Faltam estímulos para tornar o elétrico acessível? – Pagliarini rechaça a afirmação de que não existe incentivo fiscal para a aquisição de elétricos no País, o que seguraria o consumo do produto: “Como não tem? Há isenção fiscal de imposto de importação de 100%. Se você trouxer um BMW a combustão pagará 35% de imposto de importação. Se for um eletrificado desembolsará no máximo 4%. Se for só a bateria zero. Só aí há uma renúncia fiscal gigantesca”.
Quanto ao fato de o governo incentivar a compra de modelos a propulsão elétrica com ajuda em dinheiro, como ocorre na Europa, ele é enfático: “Discordo totalmente em dar dinheiro para o rico comprar um carro desses, dar US$ 7,5 mil para as pessoas adquirirem um veículo assim”.

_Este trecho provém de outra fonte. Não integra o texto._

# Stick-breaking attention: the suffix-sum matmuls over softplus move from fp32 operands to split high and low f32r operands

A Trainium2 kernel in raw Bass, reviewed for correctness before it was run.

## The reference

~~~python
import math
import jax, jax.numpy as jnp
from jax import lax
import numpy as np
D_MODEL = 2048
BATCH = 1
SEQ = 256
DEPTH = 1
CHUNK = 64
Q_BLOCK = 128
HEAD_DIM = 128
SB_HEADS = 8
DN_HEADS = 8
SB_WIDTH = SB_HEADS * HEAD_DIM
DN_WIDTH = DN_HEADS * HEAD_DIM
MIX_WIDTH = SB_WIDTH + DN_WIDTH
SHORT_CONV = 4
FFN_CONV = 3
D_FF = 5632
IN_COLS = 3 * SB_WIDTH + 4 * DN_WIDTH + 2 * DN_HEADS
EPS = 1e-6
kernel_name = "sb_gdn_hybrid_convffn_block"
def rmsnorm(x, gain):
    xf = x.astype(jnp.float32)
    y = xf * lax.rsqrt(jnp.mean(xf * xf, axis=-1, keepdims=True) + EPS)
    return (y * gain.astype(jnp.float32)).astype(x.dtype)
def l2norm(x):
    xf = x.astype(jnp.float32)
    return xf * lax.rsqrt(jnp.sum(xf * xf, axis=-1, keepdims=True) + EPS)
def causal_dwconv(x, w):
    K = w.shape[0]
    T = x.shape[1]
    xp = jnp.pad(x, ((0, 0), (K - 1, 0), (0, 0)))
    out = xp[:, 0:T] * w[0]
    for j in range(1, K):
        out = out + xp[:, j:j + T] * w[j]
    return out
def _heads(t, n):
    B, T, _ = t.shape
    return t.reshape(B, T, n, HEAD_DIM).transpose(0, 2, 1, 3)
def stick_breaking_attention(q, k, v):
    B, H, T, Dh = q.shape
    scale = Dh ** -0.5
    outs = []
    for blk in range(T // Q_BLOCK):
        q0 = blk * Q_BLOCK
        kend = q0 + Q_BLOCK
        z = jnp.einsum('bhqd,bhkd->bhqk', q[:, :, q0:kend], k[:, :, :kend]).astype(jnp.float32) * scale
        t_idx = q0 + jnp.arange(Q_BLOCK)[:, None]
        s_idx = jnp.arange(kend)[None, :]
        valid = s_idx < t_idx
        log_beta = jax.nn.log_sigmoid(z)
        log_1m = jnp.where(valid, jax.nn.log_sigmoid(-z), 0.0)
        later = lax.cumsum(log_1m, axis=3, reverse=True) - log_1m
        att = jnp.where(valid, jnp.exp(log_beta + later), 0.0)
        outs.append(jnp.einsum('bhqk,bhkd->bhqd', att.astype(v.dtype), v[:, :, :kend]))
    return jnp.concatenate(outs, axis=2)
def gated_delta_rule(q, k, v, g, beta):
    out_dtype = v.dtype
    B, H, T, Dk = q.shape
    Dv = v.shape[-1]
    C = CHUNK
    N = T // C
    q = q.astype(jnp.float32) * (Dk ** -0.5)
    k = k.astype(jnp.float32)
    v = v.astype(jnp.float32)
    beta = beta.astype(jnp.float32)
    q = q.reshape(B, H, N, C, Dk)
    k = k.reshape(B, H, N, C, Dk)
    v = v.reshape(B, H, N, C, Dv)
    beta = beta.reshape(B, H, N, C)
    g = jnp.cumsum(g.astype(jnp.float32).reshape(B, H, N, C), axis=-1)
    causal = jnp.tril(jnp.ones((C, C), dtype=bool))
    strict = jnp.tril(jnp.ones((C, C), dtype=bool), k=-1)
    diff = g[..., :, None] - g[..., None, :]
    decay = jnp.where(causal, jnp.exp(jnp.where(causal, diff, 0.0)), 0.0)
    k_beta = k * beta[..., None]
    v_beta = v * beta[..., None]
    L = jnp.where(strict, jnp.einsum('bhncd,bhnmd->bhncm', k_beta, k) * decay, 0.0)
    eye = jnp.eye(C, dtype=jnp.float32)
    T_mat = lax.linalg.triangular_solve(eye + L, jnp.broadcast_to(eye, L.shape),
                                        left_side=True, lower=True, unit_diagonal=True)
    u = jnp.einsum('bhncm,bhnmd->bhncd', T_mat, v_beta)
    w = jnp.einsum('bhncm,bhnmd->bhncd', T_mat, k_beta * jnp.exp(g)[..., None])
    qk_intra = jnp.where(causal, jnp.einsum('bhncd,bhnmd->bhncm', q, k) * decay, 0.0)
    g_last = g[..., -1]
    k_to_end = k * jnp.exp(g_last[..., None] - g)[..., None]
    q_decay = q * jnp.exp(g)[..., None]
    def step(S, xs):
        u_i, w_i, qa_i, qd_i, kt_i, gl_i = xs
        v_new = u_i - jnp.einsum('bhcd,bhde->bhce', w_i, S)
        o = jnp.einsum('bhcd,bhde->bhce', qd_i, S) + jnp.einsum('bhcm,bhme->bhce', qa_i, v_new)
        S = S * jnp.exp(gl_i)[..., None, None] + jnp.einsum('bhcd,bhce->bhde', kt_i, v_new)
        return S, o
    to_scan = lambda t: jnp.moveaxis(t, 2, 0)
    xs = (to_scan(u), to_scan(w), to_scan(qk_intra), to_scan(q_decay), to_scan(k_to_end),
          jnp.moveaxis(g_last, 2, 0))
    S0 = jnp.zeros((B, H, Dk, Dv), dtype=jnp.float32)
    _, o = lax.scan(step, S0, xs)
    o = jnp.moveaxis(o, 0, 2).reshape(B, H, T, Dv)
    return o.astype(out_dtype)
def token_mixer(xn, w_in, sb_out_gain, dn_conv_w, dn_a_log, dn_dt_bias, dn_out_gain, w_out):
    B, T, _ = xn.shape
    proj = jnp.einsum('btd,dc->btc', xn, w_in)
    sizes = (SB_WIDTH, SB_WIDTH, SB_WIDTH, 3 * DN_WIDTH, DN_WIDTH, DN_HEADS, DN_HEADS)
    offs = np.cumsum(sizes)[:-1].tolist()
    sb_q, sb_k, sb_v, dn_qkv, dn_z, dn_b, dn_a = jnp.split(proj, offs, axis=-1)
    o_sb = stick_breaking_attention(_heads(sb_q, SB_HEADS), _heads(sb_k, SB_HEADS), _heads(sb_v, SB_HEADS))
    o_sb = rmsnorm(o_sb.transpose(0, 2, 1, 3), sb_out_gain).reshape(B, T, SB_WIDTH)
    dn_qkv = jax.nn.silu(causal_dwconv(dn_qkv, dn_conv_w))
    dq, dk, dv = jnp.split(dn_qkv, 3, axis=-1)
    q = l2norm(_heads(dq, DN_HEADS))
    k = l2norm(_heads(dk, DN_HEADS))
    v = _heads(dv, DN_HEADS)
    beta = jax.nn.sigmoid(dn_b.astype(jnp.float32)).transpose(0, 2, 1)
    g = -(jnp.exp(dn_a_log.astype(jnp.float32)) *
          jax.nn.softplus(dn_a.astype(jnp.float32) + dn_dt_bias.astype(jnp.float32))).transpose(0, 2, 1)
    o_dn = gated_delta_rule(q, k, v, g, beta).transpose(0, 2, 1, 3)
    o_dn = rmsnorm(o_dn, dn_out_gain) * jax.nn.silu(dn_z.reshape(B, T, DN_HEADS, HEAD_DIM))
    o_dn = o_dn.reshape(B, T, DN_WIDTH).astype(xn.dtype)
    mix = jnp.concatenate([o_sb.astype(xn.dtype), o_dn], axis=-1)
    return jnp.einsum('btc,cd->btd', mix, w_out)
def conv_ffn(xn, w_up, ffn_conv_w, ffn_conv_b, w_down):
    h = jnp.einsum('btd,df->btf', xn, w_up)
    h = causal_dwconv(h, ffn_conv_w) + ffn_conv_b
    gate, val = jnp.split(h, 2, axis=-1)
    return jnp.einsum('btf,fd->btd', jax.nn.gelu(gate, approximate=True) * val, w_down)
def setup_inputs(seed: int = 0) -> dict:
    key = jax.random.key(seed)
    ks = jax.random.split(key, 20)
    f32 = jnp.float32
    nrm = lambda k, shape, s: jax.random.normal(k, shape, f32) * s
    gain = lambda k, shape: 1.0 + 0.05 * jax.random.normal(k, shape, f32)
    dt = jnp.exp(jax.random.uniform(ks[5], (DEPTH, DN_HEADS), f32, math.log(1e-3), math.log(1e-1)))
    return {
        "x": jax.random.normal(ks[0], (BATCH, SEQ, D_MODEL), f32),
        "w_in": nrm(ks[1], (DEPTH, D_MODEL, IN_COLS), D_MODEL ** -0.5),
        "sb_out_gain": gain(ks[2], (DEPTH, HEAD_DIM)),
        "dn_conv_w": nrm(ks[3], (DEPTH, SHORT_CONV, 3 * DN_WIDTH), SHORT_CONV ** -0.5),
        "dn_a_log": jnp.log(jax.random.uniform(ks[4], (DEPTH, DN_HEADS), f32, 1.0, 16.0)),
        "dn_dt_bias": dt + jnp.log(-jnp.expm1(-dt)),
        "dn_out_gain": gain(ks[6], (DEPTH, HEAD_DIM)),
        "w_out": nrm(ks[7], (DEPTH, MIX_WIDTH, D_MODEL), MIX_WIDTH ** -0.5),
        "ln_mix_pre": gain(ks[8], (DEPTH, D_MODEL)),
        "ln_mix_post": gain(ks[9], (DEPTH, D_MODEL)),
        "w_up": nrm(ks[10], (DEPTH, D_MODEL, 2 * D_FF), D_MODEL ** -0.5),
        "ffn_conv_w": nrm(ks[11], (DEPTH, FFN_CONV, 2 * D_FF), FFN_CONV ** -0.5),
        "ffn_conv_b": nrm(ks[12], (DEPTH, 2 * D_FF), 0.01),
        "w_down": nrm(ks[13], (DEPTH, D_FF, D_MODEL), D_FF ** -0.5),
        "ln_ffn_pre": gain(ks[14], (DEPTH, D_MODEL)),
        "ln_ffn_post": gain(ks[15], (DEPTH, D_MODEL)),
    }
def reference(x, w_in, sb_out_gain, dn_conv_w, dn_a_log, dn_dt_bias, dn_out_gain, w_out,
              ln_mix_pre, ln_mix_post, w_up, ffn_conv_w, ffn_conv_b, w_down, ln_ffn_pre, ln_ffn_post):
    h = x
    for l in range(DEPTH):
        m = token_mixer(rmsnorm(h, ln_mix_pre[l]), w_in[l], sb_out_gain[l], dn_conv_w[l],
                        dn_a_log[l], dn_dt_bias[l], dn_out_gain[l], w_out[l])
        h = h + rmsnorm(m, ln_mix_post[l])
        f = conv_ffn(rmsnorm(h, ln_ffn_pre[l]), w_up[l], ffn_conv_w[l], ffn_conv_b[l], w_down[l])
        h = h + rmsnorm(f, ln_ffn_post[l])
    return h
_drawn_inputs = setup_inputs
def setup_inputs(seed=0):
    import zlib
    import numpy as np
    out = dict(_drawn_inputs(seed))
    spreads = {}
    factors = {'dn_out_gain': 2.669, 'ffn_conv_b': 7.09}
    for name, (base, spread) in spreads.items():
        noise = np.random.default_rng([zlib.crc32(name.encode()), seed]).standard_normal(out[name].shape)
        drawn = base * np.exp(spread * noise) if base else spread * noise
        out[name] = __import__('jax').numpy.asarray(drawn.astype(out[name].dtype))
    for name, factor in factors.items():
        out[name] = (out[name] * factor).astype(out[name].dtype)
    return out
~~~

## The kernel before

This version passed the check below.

O consultor propõe que, para que modelos movidos à bateria tenham maior adesão no Brasil, o primeiro passo está na harmonização de impostos: “Hoje temos veículo a combustão sendo cobrado por cilindrada e elétrico por eficiência energética. Precisamos colocar todos na mesma régua e dar algumas vantagens competitivas aos veículos mais limpos. É preciso haver reforma fiscal para simplificar e uniformizar”.
O segundo ponto é que o governo comece a medir emissão de CO2 ou cobrar dos fabricantes por essa emissão. Incluir na próxima etapa do Rota 2030, aguardada para 2027, a medição do poço à roda: “Hoje se mede do tanque à roda. Ou seja: o combustível já está no tanque, venha ele de insumos fósseis ou da cana-de-açúcar. E para transportá-lo ao posto geralmente se usa diesel. Só que um veículo abastecido 100% com etanol no Brasil gera menos CO2 que um elétrico rodando na Polônia, que tem 73% de sua matriz energética suja e dependente de combustível fóssil.”
O terceiro pilar está no fomento ao desenvolvimento intelectual e em investimento em P&D para encontrar soluções em vinte anos, a exemplo de células de combustível, ou reformadores, que são mecanismos que a partir do etanol produzem hidrogênio, usado na célula de combustível de alta eficiência.
O equilíbrio dos híbridos – Até que isso tudo seja colocado à mesa Pagliarini acredita que a melhor solução está nos híbridos, com melhor custo benefício e na pauta das principais montadoras do Brasil, a exemplo de Stellantis e Volkswagen, citou, e como a Toyota já vem fazendo há alguns anos.
“Haverá grande avanço de mild hybrids, que são híbridos moderados. O motor não movimenta o veículo 100% mas ele tem um super alternador que consegue absorver energia na hora em que o carro freia ou está em uma descida. Ao aproveitar essa energia que o veículo jogaria fora eleva sua eficiência energética. E se for um híbrido puro é ainda melhor.”
Para países como França e Noruega, apontou o especialista, veículos movidos a bateria compõem a melhor solução já disponível. Para Brasil, Índia e África do Sul, no entanto, existem outras opções, e o híbrido flex é uma delas.